Below are some improbable facts about me. Keep scrolling if curious!

I study bureaucratic and legislative politics, elite structure, and political institutions in contemporary and imperial China. I use Social Network Analysis, Text Analysis, and statistical methods to study large-scale datasets and find long-term patterns that shape our present.

My first field work was a near-death experience.

Summer of 2022, I began my first fieldwork in Fu’an Village, Yunnan Province of China. Unknowingly, my teammates and I waltzed into a village fraught with corruption, violent crimes, and dominated by a local gang. Upon gaining local residents’ trust, we were let in on the village’s dark secrets. For example, just two months ago, a targeted murder-by-arson took place right in the square where we had breakfast every day (which never made the news!). Another intense story is one told by a male villager, who heroically organized a group of villagers to blockade local officials’ illegal mining in the back mountains, using only their farm tools and tractors. Fearing for our lives, we cowardly cut the fieldwork short and got out unscathed.

I had minority ethnic costumes as school uniform.

Growing up in the most ethnically diverse province in China, I was exposed to a wide range of cultural beliefs and practices through my family, friends, and formal education. One of the channels of influence was the school uniforms I wore every day to elementary school. For each grade, the uniform was the cultural costume of a distinct ethnicity. In addition to the apparel, we also did ethnic dances (民族韵律操舞) in the playground and indoor dances (室内民族操, such as 扇子舞 and 烟盒舞) in homerooms every day. They were quite fun, despite potential criticisms of cultural appropriation.

Check out this video for one of our routine dances of the Dai People (傣族)!

I can identify over 20 species of wild mushrooms.
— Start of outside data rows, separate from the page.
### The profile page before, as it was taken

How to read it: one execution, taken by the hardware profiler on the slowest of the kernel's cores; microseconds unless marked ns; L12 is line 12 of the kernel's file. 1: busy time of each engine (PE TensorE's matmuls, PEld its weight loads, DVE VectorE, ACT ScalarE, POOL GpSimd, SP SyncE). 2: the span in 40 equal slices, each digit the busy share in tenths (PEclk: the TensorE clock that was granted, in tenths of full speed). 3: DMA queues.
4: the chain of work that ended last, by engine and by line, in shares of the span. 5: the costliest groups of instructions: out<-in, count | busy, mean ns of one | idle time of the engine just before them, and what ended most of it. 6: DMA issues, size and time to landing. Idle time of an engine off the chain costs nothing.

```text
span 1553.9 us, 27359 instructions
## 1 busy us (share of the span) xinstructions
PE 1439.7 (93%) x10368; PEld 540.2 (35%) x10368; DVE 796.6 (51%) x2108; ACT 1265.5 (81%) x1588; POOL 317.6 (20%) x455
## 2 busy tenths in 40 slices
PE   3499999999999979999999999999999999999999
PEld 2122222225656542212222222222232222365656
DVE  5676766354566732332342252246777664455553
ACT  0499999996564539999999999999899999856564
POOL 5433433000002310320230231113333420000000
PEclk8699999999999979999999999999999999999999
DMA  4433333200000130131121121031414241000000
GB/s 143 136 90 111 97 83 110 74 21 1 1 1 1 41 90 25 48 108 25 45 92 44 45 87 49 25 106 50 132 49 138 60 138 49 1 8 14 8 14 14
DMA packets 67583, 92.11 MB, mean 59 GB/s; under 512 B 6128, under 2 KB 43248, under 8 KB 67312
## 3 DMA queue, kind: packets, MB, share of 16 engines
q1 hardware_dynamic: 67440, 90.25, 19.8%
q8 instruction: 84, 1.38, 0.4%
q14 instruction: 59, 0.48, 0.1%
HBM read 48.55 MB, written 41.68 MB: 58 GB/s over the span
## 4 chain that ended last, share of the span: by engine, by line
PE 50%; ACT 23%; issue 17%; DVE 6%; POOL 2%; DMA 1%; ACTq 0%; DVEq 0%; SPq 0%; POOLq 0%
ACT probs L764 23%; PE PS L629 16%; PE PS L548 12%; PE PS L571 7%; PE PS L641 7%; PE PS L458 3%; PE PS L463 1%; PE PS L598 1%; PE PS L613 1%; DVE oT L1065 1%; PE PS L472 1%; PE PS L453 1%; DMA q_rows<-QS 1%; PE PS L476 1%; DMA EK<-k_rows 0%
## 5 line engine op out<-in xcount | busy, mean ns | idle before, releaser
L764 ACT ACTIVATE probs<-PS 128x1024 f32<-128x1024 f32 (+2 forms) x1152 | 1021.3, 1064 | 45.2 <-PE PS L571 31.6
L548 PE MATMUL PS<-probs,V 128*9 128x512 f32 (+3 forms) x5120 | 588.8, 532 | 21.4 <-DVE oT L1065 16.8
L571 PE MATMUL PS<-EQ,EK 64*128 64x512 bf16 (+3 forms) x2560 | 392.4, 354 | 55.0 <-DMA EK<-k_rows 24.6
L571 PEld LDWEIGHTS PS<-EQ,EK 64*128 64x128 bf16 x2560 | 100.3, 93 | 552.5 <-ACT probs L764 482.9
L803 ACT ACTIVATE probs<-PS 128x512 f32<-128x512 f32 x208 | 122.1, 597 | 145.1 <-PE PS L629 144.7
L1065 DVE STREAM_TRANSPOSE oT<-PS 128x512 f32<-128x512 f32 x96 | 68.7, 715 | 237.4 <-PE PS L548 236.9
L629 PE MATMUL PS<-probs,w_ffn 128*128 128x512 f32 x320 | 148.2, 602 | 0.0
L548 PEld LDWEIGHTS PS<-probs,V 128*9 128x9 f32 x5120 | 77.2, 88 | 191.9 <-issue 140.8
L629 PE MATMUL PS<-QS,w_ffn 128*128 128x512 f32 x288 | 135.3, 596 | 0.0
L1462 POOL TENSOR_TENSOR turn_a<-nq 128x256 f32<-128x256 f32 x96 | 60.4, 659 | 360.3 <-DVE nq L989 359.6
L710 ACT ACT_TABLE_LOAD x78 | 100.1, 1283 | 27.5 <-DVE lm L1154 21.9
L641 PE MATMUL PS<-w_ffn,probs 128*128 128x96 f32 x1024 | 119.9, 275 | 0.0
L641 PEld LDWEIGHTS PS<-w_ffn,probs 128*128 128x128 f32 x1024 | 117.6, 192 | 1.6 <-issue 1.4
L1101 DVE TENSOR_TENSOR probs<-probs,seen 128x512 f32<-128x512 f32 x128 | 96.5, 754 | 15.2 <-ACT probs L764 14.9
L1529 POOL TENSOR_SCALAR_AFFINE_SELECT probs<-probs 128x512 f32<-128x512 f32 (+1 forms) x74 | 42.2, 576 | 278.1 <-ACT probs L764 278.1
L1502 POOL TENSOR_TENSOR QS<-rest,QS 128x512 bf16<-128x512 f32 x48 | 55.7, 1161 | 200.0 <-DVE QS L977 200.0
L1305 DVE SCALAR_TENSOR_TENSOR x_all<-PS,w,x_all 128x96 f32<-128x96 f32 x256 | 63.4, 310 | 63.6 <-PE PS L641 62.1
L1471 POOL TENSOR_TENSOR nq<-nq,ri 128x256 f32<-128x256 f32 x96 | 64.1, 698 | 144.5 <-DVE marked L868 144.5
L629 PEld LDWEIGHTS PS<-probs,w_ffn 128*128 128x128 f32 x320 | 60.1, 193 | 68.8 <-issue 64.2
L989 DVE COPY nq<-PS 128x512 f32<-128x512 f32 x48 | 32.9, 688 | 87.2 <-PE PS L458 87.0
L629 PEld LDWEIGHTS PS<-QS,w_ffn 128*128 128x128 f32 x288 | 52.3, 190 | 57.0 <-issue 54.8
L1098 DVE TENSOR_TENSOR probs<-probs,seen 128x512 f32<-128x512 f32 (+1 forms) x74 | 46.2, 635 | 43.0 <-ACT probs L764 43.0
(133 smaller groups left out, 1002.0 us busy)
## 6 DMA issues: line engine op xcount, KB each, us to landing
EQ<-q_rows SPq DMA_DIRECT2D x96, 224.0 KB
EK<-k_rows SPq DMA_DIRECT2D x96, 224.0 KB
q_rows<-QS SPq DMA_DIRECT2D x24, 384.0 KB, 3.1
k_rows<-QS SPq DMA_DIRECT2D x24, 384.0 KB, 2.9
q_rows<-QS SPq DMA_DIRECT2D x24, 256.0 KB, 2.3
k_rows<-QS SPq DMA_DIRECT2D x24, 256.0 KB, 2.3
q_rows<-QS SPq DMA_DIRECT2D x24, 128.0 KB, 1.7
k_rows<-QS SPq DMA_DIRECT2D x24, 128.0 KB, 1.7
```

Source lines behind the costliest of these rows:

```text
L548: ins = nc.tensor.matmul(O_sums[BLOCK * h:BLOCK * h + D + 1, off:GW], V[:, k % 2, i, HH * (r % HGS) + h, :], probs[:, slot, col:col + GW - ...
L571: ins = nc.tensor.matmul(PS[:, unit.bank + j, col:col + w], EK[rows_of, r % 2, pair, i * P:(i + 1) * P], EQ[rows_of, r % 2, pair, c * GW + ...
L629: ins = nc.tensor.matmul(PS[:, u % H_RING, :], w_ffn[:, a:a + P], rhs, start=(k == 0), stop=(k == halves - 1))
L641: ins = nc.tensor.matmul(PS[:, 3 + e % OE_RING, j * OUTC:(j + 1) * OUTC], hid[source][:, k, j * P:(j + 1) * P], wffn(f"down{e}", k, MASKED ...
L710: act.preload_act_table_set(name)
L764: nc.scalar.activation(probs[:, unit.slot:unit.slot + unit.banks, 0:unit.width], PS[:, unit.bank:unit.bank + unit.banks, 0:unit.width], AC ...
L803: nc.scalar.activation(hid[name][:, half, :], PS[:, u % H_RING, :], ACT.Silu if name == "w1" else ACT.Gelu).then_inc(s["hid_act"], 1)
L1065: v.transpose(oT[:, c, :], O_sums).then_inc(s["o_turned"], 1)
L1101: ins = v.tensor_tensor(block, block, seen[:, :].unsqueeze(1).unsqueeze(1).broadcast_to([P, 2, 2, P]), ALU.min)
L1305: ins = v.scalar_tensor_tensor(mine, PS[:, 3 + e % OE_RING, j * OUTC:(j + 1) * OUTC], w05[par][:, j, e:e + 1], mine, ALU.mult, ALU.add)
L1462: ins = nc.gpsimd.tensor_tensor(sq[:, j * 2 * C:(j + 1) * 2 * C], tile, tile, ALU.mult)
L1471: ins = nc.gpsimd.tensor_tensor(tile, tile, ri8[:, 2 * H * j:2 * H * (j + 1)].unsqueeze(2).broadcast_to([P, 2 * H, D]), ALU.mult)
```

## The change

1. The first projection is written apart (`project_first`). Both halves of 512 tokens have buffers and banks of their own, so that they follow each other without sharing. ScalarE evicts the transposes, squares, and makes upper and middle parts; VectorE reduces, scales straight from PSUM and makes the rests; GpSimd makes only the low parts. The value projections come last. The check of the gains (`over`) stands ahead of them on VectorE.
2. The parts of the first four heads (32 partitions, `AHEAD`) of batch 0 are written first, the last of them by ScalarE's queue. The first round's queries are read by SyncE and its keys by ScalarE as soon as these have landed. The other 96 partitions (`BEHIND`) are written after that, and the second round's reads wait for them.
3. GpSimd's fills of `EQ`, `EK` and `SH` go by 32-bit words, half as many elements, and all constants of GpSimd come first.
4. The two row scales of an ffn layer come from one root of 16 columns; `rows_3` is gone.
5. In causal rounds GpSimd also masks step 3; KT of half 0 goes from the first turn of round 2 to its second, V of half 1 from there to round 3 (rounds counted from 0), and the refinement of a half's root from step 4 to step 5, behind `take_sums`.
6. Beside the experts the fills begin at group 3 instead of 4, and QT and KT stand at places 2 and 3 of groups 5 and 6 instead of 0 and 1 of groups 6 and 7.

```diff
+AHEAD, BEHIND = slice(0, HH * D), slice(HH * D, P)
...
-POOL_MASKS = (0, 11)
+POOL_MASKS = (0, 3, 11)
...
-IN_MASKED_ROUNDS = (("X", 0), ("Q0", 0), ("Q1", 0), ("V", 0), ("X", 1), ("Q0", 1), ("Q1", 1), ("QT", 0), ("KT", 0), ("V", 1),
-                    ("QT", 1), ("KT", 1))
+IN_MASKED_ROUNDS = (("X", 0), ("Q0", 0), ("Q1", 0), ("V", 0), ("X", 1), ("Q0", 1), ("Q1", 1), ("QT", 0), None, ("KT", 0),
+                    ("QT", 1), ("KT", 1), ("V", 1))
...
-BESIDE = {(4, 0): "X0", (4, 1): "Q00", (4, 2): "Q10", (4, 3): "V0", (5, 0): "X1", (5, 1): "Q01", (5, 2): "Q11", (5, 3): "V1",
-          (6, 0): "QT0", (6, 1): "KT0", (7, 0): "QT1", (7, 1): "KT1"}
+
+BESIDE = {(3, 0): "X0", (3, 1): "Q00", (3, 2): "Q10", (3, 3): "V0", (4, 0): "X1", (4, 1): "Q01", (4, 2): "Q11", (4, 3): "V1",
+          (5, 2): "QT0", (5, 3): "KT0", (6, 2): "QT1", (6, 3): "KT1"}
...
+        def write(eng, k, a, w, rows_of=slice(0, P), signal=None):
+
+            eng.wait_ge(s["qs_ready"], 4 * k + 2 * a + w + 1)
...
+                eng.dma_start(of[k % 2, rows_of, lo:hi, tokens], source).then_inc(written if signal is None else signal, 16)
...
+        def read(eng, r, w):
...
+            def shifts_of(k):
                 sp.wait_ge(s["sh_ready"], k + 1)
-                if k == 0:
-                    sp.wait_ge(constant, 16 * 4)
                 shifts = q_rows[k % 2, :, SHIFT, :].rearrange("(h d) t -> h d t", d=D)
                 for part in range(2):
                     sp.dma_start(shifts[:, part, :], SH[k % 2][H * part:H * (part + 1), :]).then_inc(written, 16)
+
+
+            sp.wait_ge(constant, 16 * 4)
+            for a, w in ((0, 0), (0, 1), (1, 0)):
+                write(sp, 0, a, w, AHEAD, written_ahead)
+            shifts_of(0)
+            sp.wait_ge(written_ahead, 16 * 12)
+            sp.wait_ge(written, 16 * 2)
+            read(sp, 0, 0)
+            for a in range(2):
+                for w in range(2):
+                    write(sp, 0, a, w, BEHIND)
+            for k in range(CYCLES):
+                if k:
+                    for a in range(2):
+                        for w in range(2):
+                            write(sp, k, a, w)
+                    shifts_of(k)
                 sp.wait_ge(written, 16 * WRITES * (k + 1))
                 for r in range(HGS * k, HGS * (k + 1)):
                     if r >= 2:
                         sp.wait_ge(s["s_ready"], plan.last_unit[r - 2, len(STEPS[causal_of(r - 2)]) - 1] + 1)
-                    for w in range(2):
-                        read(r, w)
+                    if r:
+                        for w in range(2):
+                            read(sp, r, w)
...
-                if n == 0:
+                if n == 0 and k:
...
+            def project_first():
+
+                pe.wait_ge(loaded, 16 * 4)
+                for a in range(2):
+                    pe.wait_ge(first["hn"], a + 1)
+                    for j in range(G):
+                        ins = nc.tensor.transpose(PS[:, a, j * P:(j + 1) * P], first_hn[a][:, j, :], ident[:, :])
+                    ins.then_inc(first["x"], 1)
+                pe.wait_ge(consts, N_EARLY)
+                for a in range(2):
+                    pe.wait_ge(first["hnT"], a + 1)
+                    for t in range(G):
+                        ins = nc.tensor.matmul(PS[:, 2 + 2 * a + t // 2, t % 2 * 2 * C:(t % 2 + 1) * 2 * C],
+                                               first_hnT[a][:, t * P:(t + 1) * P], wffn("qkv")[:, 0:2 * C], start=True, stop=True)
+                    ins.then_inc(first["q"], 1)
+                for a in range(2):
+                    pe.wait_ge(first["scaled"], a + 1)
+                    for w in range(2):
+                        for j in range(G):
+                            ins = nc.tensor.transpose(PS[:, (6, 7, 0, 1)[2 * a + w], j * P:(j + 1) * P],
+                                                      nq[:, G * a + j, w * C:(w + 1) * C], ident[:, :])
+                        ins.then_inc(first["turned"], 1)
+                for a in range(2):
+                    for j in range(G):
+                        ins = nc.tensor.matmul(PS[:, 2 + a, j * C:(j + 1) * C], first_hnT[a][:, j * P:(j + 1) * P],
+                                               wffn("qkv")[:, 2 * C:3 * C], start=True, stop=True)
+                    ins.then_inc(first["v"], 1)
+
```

I absolutely LOVE mushrooms! As is for many Yunnanese, picking wild mushrooms in the outskirt mountains was my family’s go-to activity on rainy summer weekends. That’s when the freshest mushrooms mushroom (apologies for the bad pun)! Many years of (sometimes painful) experience have trained my eyes to discern deliciously edible mushrooms from the ones that are literally lethal. The only risk I am willing to take is for Jianshouqing (见手青), which is so deadly poisonous that it turns black once it meets oxygen, but is at the same time so yummy that it’s worth the risk. (Just to clarify, it is only poisonous when undercooked.) Moreover, the species is fascinating in and of itself, too. Constantly in awe of its tenacity, I admire its philosophy and resilience in transforming decay into fuel, and its superpower to thrive in any adverse environment that comes its way.